Simplification and improvement of fully homomorphic encryption schemes is the current occupation of many cryptographers. The majority of succeeding works (Smart & Vercauteren, 2009), (van Dijk, Gentry, Halevi, & Vaikuntanathan, 2009), (Vikuntanathan & Brakerski, 2011), (Brakerski, 2012), (Gentry & Halevi, 2011) after Gentry’s breakthrough has as paramount objective to make simpler the design and ameliorate performances of fully homomorphic encryption algorithms. One of the significant ameliorations consists in adding new capacities to this class of algorithms (Gentry, Sahai, & Waters, 2013), (El-yahyaoui & Ech-cherif El kettani, 2017), (Asharov, et al., 2012), (Lopez-Alt, Tromer, & Vaikuntanathan, 2012). Verification capacity is one of the best characteristics that can hold a fully homomorphic encryption scheme.

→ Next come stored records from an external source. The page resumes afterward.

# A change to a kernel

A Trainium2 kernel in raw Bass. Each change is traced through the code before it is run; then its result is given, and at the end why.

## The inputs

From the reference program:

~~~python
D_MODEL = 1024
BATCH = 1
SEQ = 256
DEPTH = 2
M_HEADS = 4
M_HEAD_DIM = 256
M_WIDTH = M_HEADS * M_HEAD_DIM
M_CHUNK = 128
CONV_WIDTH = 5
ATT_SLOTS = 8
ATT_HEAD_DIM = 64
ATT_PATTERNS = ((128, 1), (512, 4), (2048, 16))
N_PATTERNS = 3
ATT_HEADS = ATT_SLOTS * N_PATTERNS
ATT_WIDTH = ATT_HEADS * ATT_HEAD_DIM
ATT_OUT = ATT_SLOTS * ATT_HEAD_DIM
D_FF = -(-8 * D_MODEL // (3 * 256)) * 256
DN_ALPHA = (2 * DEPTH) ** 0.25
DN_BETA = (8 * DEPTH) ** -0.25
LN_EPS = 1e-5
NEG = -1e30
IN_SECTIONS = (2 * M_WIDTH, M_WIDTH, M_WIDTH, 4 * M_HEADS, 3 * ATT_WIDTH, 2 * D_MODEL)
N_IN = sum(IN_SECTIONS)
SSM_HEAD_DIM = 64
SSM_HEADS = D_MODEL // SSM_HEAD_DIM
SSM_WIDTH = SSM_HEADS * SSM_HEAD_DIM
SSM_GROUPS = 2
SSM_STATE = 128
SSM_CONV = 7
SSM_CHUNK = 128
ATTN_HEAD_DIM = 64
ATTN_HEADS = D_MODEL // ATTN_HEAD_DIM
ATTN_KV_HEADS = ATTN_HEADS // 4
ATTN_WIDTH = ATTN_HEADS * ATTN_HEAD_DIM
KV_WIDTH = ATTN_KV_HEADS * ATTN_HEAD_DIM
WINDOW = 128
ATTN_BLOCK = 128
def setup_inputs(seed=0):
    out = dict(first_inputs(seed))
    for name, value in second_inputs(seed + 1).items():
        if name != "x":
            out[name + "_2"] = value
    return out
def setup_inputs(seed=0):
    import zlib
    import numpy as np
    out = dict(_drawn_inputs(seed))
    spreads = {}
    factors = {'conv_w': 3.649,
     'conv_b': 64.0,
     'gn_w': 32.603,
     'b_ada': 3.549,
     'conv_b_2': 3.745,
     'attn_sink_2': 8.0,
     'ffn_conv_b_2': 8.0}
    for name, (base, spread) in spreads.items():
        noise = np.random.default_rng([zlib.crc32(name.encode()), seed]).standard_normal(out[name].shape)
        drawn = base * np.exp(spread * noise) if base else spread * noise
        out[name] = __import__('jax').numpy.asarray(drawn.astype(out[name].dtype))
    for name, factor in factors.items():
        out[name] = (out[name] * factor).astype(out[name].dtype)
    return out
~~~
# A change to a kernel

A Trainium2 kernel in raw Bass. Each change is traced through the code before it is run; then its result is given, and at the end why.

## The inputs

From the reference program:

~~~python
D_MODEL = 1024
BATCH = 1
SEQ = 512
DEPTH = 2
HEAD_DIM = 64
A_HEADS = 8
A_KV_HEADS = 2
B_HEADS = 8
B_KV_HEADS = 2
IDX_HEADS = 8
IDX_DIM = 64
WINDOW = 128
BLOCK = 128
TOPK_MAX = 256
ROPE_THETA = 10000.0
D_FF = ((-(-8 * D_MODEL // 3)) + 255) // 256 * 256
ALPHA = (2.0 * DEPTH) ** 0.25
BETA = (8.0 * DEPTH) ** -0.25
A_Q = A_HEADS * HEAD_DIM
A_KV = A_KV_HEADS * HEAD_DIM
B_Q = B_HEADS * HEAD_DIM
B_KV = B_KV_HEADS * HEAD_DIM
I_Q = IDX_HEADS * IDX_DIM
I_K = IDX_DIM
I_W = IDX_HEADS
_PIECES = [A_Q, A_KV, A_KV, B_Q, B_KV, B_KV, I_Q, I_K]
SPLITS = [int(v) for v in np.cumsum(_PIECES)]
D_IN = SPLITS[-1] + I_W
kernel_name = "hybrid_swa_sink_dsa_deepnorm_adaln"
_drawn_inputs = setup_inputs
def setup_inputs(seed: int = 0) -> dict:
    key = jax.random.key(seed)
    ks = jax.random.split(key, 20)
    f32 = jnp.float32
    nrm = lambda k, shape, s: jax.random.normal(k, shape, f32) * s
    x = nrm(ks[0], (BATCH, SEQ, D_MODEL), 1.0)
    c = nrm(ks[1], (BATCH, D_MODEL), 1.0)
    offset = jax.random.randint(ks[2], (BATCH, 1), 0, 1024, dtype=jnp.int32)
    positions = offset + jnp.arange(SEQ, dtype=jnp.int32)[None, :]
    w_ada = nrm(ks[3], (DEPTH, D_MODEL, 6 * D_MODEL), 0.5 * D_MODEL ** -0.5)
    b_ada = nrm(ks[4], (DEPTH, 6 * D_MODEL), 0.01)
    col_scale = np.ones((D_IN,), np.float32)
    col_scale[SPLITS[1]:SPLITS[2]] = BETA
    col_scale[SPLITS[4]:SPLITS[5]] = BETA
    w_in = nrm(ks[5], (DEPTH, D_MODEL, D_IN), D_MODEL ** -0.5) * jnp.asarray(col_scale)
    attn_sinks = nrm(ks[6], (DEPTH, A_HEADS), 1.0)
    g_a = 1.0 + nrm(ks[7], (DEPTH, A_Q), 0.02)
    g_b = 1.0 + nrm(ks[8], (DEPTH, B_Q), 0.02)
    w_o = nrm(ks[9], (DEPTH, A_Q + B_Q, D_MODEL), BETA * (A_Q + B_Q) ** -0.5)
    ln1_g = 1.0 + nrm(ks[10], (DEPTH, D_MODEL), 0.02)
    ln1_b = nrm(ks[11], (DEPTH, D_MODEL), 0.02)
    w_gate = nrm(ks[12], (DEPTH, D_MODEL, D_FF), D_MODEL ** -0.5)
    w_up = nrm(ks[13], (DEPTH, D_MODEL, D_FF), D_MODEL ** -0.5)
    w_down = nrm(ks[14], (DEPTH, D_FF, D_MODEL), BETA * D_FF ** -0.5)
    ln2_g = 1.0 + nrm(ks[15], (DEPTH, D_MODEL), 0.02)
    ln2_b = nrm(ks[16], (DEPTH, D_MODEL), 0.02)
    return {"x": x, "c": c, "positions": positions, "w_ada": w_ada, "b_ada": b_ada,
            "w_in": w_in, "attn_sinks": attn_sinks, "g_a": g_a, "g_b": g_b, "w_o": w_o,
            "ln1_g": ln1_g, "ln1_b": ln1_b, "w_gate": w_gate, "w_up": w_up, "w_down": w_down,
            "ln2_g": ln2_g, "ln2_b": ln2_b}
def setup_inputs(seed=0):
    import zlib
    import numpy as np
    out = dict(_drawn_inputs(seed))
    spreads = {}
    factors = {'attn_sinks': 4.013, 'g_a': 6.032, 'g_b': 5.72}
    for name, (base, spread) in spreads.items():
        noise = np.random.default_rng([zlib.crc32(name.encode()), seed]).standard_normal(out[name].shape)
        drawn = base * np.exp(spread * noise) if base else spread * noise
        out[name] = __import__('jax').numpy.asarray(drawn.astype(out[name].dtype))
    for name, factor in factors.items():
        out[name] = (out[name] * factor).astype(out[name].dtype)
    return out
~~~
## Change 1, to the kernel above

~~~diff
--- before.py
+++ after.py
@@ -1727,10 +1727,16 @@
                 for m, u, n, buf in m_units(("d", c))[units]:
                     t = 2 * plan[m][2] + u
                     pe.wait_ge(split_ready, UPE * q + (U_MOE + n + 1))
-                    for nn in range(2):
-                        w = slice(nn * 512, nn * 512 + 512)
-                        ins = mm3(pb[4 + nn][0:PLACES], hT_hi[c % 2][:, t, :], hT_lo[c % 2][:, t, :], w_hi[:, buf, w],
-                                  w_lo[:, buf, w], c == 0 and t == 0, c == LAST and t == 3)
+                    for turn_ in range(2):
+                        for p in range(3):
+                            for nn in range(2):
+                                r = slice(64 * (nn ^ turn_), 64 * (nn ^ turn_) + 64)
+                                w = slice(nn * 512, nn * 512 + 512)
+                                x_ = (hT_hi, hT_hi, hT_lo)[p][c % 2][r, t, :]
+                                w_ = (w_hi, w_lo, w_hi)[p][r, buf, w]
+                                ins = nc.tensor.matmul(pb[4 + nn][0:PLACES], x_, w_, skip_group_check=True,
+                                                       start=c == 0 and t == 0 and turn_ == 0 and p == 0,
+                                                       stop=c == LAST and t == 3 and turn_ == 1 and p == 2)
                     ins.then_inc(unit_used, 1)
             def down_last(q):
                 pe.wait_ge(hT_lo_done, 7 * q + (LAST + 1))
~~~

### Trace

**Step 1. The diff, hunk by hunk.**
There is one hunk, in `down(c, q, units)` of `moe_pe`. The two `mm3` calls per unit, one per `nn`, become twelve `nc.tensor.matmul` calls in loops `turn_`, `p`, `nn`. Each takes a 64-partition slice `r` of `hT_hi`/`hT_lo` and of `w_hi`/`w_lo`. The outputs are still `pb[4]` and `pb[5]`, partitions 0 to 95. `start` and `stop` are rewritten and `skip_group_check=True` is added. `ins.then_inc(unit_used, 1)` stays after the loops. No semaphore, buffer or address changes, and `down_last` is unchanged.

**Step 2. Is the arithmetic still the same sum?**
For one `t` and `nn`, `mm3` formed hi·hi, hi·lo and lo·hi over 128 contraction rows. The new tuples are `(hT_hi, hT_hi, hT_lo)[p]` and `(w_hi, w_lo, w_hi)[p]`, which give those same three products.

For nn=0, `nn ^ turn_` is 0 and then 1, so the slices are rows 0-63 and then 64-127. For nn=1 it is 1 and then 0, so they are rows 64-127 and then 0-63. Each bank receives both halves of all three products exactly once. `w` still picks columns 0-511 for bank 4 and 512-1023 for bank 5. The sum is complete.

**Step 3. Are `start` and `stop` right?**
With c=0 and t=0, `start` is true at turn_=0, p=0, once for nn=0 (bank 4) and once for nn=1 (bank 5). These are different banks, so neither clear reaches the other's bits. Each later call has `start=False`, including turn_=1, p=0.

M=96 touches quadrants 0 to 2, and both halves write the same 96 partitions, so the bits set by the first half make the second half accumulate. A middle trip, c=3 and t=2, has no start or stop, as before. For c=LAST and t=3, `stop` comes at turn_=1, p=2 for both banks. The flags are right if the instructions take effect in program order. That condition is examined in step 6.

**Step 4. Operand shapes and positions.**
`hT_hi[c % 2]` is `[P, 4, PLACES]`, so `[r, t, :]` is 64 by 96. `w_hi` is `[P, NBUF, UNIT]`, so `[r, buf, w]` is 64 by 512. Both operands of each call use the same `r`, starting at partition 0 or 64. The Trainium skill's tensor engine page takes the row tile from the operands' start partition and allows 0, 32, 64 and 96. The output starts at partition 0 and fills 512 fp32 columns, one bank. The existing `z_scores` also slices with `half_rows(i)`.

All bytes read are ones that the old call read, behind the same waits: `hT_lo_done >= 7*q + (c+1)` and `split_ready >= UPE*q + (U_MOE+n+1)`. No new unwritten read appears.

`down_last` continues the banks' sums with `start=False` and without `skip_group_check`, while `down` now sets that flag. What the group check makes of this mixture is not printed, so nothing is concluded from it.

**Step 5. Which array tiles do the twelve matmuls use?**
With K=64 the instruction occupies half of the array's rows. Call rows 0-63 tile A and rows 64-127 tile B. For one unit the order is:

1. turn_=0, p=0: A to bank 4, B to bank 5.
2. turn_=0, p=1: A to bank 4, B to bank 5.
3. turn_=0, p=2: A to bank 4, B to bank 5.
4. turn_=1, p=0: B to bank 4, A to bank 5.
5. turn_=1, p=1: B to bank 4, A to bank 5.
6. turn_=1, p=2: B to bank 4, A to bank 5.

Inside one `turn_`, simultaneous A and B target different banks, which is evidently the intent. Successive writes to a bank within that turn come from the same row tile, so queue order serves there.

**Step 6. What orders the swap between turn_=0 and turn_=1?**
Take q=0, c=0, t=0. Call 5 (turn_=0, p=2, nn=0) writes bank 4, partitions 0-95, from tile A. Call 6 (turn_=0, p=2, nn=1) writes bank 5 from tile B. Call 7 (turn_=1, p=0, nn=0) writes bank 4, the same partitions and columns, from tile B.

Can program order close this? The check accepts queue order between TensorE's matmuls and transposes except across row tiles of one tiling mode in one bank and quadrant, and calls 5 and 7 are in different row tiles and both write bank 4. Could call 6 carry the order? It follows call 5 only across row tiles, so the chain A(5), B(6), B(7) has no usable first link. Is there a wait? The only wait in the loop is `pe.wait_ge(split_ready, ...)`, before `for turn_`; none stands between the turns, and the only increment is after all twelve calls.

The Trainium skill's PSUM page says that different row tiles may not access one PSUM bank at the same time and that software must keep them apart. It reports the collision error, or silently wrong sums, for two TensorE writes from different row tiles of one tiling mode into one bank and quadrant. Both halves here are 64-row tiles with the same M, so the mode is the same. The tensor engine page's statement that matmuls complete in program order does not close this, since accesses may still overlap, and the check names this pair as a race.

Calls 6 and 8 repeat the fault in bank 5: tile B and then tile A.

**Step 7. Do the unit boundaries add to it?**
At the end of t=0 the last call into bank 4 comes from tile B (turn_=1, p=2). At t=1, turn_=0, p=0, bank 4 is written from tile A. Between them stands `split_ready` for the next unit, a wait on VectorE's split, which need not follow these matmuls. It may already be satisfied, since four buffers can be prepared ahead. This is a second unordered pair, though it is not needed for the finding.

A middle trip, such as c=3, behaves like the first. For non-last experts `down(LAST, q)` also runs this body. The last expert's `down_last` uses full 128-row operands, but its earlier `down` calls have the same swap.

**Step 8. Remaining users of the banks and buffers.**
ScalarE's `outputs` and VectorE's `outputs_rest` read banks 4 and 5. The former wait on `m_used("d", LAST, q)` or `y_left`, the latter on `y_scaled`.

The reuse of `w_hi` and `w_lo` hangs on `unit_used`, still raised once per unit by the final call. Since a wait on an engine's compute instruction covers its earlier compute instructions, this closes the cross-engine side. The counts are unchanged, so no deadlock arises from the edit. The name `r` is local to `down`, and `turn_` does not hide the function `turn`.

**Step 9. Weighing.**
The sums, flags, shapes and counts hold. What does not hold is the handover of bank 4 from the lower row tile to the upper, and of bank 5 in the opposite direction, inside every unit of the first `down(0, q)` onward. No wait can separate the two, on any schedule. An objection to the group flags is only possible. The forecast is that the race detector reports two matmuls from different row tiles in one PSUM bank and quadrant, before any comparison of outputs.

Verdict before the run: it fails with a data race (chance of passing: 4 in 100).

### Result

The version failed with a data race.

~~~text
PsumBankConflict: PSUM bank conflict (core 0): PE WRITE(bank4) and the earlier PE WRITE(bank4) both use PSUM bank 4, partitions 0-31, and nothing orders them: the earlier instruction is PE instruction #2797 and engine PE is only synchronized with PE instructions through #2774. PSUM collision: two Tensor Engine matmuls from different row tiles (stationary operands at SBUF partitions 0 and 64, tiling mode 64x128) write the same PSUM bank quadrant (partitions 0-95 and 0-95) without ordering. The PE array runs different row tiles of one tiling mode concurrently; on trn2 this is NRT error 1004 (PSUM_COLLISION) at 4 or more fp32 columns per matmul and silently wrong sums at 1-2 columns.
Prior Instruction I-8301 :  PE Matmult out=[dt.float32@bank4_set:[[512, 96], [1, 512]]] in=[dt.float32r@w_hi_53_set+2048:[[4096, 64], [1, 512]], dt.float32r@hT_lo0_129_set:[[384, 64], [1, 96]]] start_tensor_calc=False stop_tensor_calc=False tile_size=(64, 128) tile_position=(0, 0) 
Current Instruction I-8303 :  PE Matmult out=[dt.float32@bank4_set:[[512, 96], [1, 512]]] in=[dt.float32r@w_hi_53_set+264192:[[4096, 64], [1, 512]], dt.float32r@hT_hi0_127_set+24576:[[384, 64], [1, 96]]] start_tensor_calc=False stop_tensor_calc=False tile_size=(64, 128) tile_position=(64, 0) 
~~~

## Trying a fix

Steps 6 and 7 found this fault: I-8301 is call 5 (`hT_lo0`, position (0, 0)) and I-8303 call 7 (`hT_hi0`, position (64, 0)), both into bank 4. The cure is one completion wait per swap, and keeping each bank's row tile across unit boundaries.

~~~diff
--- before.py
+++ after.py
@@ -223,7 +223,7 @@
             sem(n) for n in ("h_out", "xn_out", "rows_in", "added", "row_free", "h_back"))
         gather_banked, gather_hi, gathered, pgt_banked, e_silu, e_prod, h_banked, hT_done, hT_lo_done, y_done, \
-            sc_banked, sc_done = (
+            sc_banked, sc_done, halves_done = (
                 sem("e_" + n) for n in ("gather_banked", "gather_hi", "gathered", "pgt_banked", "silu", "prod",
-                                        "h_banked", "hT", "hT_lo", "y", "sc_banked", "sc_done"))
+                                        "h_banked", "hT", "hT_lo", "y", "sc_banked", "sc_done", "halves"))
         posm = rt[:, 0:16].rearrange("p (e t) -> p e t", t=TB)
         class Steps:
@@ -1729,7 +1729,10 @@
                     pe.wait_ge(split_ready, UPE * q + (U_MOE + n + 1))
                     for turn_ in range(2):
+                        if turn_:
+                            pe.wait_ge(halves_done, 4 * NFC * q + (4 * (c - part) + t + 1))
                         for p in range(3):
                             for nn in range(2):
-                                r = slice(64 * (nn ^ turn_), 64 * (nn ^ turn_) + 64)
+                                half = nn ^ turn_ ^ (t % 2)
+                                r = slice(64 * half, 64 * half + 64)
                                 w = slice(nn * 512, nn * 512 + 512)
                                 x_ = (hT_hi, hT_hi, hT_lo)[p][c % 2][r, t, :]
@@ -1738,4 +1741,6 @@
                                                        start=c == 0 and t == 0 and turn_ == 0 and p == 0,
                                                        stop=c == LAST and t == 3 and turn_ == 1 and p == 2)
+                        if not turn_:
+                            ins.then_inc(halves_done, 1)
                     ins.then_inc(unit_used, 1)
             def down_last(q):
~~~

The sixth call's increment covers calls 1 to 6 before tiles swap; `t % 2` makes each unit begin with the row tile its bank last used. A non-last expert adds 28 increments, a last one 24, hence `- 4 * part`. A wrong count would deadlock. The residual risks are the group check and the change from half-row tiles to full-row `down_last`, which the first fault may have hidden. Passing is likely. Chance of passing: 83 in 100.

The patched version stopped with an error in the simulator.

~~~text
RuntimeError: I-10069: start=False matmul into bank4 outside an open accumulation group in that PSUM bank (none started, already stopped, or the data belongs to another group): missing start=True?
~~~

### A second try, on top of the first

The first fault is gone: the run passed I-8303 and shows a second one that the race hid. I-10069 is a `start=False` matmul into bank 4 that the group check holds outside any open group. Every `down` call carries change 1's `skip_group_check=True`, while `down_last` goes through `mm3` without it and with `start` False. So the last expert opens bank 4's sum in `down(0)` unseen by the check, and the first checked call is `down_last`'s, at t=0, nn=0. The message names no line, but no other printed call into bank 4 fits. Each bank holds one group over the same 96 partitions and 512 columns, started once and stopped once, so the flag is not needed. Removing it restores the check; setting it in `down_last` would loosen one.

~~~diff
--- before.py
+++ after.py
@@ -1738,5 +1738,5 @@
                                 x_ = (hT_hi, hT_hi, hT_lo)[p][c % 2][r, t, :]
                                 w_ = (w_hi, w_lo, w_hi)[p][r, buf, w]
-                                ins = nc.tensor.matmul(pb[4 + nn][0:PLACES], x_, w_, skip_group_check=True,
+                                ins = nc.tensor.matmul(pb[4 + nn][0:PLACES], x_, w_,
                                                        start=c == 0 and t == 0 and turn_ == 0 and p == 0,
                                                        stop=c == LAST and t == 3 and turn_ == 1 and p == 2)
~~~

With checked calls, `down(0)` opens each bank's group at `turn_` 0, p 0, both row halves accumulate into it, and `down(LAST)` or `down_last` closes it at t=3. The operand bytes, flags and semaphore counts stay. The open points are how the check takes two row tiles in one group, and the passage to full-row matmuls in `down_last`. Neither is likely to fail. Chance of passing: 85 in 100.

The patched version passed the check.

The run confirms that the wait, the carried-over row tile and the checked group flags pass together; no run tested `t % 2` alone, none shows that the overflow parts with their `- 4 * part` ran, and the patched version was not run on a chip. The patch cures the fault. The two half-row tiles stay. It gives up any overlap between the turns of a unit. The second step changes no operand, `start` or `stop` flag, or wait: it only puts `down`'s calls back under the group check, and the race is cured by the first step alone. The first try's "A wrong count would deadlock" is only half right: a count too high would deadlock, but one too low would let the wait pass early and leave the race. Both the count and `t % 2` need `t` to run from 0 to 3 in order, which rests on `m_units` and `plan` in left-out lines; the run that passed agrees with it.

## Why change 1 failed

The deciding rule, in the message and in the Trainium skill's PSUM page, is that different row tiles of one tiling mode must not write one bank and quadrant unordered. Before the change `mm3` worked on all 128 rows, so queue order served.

A verifiable encryption scheme is a cryptosystem that permits us to prove some properties about a hidden value in a ciphertext without decrypting it. If the verification option is integrated with homomorphic capacities in the same encryption scheme, it becomes a verifiable fully homomorphic encryption scheme (VFHE). Consequently, a VFHE scheme is a particular case of FHE schemes for which the capacities of computing over encrypted data and delegating calculations on confidential data, to a remote cloud server, are given to the cloud client with the possibility of verifying the rightness of its outsourced computations.
In practice, FHE and VFHE schemes are costing. It generates a huge amount of noise and becomes ugly when evaluating multiplications on ciphertexts because the noise growth is square in general. As long as we add capacities to fully homomorphic encryption schemes (El-yahyaoui & Ech-cherif El kettani, 2017), (Gentry, Sahai, & Waters, 2013), (Lopez-Alt, Tromer, & Vaikuntanathan, 2012), it becomes uglier and costlier in practice.
Improvement of FHE has several techniques and tools. Each technique has its special impact on client or server side. Techniques that are recommended to client-side improvement allow enhancing the encryption runtime and take into consideration client processing powers. While server-side improvement techniques permit to reduce the client consumption in terms of processing and space storage in the cloud. This reduction minimizes the costumer’s billing of cloud resources consumption.